Tachana Dalger maakte onlangs haar debuut tijdens de Zuid-Amerikaanse spelen (ODESUR), die van 1 tot en met 15 oktober in Asunción, Paraguay zijn gehouden.
De baanwielrenster blikt met gemengde gevoelens terug, maar is wel tevreden met haar persoonlijke vooruitgang. Ze is positief ondanks de financiële ondersteuning beter kon. Dit was volgens haar niet een ideale situatie voor een topsporter, aangezien zij zich zorgeloos verder zou moeten kunnen ontwikkelen.
“Ik heb alvast weinig materiaal en moet heel vaak tools van andere wielrenners lenen om te kunnen trainen en racen. Zelf heb ik ook geen eigen fiets. De fiets die ik gebruik is van het team waar ik in Trinidad train. Ik kan niet veel doen, omdat mijn financiële ondersteuning niet goed is”, vertelt ze openhartig. Dalger schat de maandelijkse kosten voor verblijf in Trinidad op 600 Amerikaanse dollars, dit naast bijkomende kosten.
De wielrenster haast zich door aan te geven dat zij wel een kleine ondersteuning van het Internationaal Olympisch Comité (IOC) ontvangt tot en met 2024. “Dat is een small support om te kwalificeren voor Parijs 2024, maar dat covert nog net mijn verblijf en voeding.” Het Surinaams Olympisch Comité (SOC) betaalt voor haar ticket indien zij aan een evenement moet deelnemen. “Verder is het niet wat het zou moeten zijn”, klaagt ze. Dalger geeft aan dankbaar te zijn met ondersteuning van de Surinaamse Wielren Unie (SWU). Zij helpen zaken in orde te krijgen.
Op de vraag als zij in Trinidad, waar ze woont en traint, een bijbaantje heeft zegt ze: “Neen Ik heb geen ander werk, omdat de sport mijn werk is. Ik doe momenteel fulltime wielrennen, want zo alleen kan je de top halen.” Zij probeert ondanks de gebrekkige middelen haar best te doen. Naar haar zeggen verlopen de trainingen goed. “Ik ben op de goede weg voor wat mijn performance betreft, maar nog niet waar ik moet zijn.”
Debuut
“Ik heb veel kunnen ervaren en veel gezien. Het is een leuke ervaring geweest”, zegt de meervoudige wielrenster van het jaar. Alleen een medaille ontbreekt. Dalger is namelijk bezig aan een ontwikkelingsproces op weg naar de top. “Ik loop niet achter, maar blijf er gewoon naar toe werken.” Volgens de Surinaamse heeft zij binnen vier maanden een behoorlijke vooruitgang kunnen boeken. “Mijn doel is sowieso harder door blijven gaan om de top te halen.”
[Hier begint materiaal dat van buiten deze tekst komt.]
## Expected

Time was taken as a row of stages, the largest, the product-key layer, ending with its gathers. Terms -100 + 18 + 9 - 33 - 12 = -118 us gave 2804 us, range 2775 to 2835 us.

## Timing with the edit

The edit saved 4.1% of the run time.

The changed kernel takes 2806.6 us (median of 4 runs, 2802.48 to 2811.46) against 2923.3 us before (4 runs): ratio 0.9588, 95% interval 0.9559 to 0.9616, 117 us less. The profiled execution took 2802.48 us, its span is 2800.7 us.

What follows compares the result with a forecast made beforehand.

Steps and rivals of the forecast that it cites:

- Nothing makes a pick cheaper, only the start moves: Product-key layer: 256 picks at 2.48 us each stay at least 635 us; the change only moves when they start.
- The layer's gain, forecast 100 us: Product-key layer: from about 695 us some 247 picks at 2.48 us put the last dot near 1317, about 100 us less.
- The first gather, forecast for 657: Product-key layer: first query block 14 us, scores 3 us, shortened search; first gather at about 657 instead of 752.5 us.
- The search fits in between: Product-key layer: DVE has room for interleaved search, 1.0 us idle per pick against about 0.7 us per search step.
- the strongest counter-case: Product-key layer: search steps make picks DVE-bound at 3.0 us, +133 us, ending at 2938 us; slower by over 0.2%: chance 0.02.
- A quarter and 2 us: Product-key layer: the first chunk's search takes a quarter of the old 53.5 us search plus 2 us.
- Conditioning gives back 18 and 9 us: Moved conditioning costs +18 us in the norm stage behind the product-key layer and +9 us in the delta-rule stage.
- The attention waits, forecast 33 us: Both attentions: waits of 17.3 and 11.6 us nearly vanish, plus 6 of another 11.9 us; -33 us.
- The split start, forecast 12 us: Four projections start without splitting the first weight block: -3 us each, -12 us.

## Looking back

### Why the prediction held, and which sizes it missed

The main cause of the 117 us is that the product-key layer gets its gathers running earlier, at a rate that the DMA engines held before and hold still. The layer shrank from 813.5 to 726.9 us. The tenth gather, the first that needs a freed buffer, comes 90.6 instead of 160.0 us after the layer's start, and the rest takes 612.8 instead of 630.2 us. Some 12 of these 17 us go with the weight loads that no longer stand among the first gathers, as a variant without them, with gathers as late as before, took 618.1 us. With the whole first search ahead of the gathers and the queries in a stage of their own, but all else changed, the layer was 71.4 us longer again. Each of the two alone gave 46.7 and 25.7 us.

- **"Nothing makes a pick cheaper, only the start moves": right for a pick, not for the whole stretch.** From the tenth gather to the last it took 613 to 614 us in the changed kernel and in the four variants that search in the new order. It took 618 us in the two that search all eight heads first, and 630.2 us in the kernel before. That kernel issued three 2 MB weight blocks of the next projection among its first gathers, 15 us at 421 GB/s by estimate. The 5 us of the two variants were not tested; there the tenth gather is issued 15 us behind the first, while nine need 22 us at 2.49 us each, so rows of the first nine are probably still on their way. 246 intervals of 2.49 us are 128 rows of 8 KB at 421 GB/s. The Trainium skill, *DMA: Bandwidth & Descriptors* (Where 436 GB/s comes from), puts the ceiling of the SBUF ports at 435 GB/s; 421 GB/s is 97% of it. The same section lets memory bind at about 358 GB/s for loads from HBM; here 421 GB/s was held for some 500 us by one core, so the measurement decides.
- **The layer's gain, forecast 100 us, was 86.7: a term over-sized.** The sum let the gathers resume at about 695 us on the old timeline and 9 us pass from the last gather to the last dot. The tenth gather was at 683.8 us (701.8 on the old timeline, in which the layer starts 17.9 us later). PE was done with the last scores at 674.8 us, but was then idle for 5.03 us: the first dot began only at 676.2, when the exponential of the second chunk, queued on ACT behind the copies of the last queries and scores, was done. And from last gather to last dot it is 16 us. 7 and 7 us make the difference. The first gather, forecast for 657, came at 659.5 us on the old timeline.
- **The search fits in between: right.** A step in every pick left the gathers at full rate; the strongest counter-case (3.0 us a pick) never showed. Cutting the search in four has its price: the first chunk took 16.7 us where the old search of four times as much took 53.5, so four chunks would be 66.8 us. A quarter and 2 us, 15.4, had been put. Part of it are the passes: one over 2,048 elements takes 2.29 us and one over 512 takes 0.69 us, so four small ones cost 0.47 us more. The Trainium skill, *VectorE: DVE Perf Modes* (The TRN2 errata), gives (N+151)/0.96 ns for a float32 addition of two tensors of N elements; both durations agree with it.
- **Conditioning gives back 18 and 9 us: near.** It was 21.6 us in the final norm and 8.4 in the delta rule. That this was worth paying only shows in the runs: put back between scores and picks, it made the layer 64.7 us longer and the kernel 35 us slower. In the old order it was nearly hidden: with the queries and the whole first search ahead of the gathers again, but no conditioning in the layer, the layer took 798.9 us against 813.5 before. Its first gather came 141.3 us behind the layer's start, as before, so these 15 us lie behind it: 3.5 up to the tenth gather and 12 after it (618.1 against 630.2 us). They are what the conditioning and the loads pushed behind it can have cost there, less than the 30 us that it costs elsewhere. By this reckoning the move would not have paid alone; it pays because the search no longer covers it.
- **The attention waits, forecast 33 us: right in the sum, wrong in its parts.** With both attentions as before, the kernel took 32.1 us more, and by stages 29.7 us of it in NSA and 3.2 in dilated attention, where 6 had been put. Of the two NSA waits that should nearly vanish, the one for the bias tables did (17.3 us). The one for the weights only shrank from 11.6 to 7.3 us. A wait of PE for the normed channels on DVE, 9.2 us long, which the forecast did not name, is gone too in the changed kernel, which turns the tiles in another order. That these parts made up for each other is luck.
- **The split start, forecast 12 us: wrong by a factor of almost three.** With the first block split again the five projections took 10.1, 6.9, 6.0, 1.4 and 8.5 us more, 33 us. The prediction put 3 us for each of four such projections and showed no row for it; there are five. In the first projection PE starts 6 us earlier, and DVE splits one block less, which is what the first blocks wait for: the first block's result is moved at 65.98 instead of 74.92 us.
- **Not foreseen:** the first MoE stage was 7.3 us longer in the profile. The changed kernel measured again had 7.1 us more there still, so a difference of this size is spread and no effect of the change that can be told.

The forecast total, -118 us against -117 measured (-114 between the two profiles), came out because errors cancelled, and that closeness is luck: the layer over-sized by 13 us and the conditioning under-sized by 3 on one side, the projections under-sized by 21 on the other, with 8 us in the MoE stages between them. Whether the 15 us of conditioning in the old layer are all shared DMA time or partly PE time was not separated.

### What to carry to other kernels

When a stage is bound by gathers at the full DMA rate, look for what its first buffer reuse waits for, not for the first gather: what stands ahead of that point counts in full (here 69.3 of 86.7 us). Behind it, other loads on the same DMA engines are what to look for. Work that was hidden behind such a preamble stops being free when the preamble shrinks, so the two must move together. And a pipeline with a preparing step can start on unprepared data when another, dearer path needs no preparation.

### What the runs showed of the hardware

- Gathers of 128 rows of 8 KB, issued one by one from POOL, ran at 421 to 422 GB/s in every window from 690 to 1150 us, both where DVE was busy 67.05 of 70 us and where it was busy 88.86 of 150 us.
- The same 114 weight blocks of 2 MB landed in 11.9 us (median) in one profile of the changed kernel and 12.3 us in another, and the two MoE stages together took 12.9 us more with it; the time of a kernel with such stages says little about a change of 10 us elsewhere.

Ze blikt met gemengde gevoelens terug op haar optreden tijdens de onderdelen sprint en keirin in de Velódromo del COP. “Ik ben tevreden met mijn 200m tijd, maar teleurgesteld in de kwalificatie. Jammer genoeg had ik mij op 0.005 seconden na niet kunnen kwalificeren.” Dalger reed in de kwalificatieronde voor de eerste keer in haar baanwielren loopbaan onder de twaalf seconden op zeeniveau. Zij registreerde van de zestien deelnemers de negende snelste tijd (11.91 seconden). Slechts de eerste acht renners kwalificeerden zich echter voor de kwartfinale.“Ik zal gewoon harder moeten trainen om mijn tijd steeds te verbeteren.”
Ook bij de keirin eindigde het in de kwalificatieronde. Ze finishte van de twaalf deelnemers overall als zevende. Slechts de eerste drie per groep plaatsten zich voor de finaleronde. De Surinaamse finishte in heat 2 als vierde. “Mijn positie was fout en ik heb niet correct gereageerd of mij gepositioneerd in de laatste ronde, waardoor ik als 4e over de finish kwam. Sowieso moet ik beter leren racen in een keirin dan komt alles goed.”
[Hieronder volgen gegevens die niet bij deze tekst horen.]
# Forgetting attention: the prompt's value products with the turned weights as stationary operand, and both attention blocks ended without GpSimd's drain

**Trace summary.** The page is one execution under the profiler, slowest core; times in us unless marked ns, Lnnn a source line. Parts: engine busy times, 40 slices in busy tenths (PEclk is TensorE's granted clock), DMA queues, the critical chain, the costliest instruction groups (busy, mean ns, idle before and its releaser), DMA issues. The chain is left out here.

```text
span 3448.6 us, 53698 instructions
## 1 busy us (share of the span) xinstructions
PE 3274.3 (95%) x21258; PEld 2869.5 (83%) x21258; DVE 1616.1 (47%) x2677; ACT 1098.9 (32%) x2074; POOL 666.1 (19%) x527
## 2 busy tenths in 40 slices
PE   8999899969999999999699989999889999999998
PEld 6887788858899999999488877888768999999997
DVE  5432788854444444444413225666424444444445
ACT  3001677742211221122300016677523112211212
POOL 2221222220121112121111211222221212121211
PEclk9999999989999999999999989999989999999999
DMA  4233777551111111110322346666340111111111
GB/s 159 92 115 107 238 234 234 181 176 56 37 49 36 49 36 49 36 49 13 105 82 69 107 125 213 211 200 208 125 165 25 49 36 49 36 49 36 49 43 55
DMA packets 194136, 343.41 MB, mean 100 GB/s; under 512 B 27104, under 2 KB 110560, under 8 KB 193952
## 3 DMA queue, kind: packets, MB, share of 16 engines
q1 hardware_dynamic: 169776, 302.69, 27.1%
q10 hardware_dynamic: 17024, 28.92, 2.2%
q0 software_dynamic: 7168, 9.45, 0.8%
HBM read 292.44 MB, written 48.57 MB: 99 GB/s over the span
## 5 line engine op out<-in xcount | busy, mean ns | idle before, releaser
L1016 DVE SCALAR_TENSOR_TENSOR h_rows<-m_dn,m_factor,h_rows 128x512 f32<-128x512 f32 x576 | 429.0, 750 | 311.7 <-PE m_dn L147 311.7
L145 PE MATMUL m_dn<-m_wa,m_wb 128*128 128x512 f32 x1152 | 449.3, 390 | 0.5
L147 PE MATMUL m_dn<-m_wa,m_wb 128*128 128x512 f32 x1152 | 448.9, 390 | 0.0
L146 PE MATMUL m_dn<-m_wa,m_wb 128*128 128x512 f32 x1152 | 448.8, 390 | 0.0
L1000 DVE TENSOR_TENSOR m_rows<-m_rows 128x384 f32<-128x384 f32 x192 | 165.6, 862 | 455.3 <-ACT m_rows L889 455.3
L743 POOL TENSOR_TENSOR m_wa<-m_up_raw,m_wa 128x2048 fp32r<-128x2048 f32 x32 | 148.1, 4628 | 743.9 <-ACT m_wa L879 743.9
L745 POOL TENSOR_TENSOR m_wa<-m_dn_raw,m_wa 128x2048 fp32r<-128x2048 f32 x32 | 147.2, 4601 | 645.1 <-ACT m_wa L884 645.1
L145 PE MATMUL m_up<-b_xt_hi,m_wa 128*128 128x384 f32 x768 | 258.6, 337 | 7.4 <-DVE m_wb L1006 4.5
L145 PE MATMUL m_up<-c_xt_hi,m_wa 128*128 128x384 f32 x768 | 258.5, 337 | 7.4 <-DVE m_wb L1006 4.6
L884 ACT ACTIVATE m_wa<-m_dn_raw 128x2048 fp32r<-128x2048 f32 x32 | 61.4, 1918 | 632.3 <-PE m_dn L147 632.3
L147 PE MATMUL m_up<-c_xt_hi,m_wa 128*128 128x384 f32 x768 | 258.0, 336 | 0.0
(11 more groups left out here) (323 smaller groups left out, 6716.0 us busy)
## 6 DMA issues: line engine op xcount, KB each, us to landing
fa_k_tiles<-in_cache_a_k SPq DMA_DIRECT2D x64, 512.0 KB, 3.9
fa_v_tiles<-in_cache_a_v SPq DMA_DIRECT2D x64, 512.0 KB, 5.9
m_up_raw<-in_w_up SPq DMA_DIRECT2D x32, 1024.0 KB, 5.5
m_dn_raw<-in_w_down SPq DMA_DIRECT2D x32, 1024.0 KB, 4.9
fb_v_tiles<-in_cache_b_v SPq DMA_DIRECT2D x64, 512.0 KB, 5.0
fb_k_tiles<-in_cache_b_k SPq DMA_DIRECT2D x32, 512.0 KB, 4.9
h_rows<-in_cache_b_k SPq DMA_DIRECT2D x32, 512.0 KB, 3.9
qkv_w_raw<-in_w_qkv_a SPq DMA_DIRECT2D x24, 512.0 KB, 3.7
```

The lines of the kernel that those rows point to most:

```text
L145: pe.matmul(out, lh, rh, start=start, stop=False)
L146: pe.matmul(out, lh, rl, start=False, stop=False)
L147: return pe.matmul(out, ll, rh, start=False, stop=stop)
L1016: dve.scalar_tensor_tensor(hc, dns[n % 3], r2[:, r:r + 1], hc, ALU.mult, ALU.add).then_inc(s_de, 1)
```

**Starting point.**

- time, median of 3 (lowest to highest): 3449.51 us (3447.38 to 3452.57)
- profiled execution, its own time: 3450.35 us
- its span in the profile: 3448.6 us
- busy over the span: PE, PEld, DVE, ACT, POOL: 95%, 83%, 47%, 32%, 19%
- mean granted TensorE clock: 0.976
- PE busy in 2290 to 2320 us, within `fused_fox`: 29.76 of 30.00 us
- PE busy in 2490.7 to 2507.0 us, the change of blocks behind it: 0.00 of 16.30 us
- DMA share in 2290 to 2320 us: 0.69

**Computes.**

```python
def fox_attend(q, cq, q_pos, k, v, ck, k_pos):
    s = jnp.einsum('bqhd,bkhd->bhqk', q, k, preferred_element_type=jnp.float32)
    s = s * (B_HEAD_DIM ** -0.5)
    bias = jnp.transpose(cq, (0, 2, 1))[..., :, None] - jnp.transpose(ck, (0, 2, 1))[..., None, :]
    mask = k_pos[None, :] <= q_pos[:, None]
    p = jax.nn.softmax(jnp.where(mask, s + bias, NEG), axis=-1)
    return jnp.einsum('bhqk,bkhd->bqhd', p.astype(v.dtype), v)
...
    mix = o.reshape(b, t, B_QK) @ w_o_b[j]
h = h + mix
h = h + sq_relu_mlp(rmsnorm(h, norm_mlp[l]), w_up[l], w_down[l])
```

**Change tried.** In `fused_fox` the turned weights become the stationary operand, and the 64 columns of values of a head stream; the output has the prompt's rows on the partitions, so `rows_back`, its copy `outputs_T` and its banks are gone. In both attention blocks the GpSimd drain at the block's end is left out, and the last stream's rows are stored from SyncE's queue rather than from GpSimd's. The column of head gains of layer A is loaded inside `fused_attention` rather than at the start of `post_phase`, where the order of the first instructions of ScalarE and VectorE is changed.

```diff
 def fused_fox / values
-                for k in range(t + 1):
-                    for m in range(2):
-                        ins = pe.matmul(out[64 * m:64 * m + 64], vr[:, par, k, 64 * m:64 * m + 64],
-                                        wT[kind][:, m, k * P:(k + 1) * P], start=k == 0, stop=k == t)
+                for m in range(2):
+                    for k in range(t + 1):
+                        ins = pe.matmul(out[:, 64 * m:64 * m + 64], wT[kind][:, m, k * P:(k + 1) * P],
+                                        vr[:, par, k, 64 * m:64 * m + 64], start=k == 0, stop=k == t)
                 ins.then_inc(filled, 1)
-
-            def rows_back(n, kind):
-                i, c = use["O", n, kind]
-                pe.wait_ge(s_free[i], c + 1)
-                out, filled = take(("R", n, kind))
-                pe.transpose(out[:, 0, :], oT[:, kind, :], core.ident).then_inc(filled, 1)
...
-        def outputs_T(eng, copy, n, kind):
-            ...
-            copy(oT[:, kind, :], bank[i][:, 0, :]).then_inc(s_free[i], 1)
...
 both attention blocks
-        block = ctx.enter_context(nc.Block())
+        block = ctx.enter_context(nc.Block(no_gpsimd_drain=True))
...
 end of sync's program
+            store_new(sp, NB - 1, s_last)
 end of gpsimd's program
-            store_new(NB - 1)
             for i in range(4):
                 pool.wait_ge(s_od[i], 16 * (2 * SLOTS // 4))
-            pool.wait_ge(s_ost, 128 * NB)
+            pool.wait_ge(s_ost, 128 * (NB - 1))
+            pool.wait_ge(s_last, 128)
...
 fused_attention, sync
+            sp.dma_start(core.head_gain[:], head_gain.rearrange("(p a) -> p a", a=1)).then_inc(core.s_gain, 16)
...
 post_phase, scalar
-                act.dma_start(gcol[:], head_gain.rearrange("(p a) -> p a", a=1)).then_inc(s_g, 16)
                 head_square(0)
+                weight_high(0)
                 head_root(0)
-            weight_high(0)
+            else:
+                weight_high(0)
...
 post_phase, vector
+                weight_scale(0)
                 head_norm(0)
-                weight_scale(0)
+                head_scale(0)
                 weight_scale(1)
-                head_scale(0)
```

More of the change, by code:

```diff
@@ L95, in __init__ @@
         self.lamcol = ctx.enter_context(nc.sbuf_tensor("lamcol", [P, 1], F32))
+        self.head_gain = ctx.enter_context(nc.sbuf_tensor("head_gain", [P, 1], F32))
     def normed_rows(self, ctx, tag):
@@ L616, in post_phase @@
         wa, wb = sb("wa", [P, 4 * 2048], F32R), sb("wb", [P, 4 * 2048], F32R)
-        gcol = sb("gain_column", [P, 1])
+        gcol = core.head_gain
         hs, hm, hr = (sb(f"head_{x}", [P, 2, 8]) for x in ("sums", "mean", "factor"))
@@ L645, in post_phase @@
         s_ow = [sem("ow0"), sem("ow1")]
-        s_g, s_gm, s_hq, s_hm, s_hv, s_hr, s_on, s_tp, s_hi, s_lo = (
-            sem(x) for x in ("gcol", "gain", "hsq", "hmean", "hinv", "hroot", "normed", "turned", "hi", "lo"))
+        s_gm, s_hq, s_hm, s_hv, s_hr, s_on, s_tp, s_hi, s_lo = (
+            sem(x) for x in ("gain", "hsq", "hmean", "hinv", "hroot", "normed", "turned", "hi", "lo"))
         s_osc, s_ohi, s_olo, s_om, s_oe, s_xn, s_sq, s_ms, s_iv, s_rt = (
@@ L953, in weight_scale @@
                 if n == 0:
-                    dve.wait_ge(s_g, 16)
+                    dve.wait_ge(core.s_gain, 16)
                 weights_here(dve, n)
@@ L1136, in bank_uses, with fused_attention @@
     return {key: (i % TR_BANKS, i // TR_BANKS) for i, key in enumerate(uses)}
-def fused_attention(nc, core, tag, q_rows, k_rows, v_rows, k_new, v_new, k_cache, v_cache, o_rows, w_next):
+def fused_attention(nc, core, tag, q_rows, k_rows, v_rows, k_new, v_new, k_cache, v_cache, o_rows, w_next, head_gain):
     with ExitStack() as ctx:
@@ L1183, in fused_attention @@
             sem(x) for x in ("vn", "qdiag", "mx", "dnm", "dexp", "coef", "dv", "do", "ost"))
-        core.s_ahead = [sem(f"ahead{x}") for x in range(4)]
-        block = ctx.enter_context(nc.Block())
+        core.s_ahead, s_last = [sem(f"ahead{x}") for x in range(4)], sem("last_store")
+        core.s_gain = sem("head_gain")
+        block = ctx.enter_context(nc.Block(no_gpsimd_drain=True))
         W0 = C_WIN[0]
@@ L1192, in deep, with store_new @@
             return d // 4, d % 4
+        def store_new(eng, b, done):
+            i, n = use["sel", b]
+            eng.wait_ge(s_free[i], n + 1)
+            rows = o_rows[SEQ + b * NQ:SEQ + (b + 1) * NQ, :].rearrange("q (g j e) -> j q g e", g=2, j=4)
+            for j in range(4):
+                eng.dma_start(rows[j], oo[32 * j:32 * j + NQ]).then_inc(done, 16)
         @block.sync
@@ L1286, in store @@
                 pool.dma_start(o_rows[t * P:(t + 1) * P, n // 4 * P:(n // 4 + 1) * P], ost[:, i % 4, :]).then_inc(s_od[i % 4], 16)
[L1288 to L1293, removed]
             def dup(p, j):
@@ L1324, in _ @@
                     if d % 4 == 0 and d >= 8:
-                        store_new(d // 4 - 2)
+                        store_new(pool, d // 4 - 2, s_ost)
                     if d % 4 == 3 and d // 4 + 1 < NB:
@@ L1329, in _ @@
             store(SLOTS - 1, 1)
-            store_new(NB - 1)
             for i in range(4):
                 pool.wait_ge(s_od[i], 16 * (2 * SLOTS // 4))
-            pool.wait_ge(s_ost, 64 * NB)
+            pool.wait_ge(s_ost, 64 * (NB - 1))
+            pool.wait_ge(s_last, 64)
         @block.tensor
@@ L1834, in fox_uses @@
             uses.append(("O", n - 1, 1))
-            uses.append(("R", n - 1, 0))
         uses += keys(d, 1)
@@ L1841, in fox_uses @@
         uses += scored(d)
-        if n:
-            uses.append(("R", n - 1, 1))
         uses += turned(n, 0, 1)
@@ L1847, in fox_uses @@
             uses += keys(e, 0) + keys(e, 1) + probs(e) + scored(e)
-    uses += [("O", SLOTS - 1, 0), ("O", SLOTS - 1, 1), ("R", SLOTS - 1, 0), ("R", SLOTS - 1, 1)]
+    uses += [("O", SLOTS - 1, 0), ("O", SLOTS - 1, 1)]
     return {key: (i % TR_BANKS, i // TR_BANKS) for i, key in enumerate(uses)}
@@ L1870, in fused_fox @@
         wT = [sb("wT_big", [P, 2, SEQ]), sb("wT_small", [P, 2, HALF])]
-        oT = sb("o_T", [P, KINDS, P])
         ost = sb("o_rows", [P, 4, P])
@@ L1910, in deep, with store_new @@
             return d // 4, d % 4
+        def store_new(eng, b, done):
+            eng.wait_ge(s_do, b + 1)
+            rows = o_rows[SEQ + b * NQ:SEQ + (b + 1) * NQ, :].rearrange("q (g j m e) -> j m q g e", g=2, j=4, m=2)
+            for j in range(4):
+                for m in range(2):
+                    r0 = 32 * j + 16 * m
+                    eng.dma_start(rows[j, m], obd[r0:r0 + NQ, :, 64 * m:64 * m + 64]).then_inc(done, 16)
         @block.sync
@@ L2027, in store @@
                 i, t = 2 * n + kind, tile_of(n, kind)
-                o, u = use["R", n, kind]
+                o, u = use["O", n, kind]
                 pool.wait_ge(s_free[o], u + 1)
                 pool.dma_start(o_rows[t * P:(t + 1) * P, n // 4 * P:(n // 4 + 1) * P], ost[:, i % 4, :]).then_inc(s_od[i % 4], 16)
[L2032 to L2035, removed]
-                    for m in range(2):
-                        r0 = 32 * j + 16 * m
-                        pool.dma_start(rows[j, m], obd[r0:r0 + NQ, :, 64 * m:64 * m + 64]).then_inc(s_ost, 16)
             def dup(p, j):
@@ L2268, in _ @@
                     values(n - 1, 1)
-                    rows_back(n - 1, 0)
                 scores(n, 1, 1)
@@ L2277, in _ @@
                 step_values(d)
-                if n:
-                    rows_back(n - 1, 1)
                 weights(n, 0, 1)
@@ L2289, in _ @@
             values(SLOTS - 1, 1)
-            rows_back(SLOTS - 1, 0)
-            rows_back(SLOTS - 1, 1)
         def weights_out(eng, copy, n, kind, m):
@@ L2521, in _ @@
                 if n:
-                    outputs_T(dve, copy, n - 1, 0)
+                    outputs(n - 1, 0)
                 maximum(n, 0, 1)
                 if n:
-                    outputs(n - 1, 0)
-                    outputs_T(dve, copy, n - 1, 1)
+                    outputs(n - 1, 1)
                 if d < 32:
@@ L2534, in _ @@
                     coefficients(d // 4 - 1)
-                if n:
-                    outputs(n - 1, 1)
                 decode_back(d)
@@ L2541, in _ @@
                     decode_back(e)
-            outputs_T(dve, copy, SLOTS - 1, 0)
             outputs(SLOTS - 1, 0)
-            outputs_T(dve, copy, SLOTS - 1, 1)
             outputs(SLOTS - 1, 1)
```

Na de ODESUR keerde zij weer naar Trinidad, waar zij zich verder zal voorbereiden op de Caribische kampioenschappen. Het regionaal evenement wordt midden november op het eiland gehouden. “Daarna is het off season dan ben ik meer in de gym om kracht te ontwikkelen.” Ze kan de verleiding echter niet weerstaan om rond kerst en nieuwjaar richting switi Sranan af te reizen. “Dan ben ik een beetje thuis.”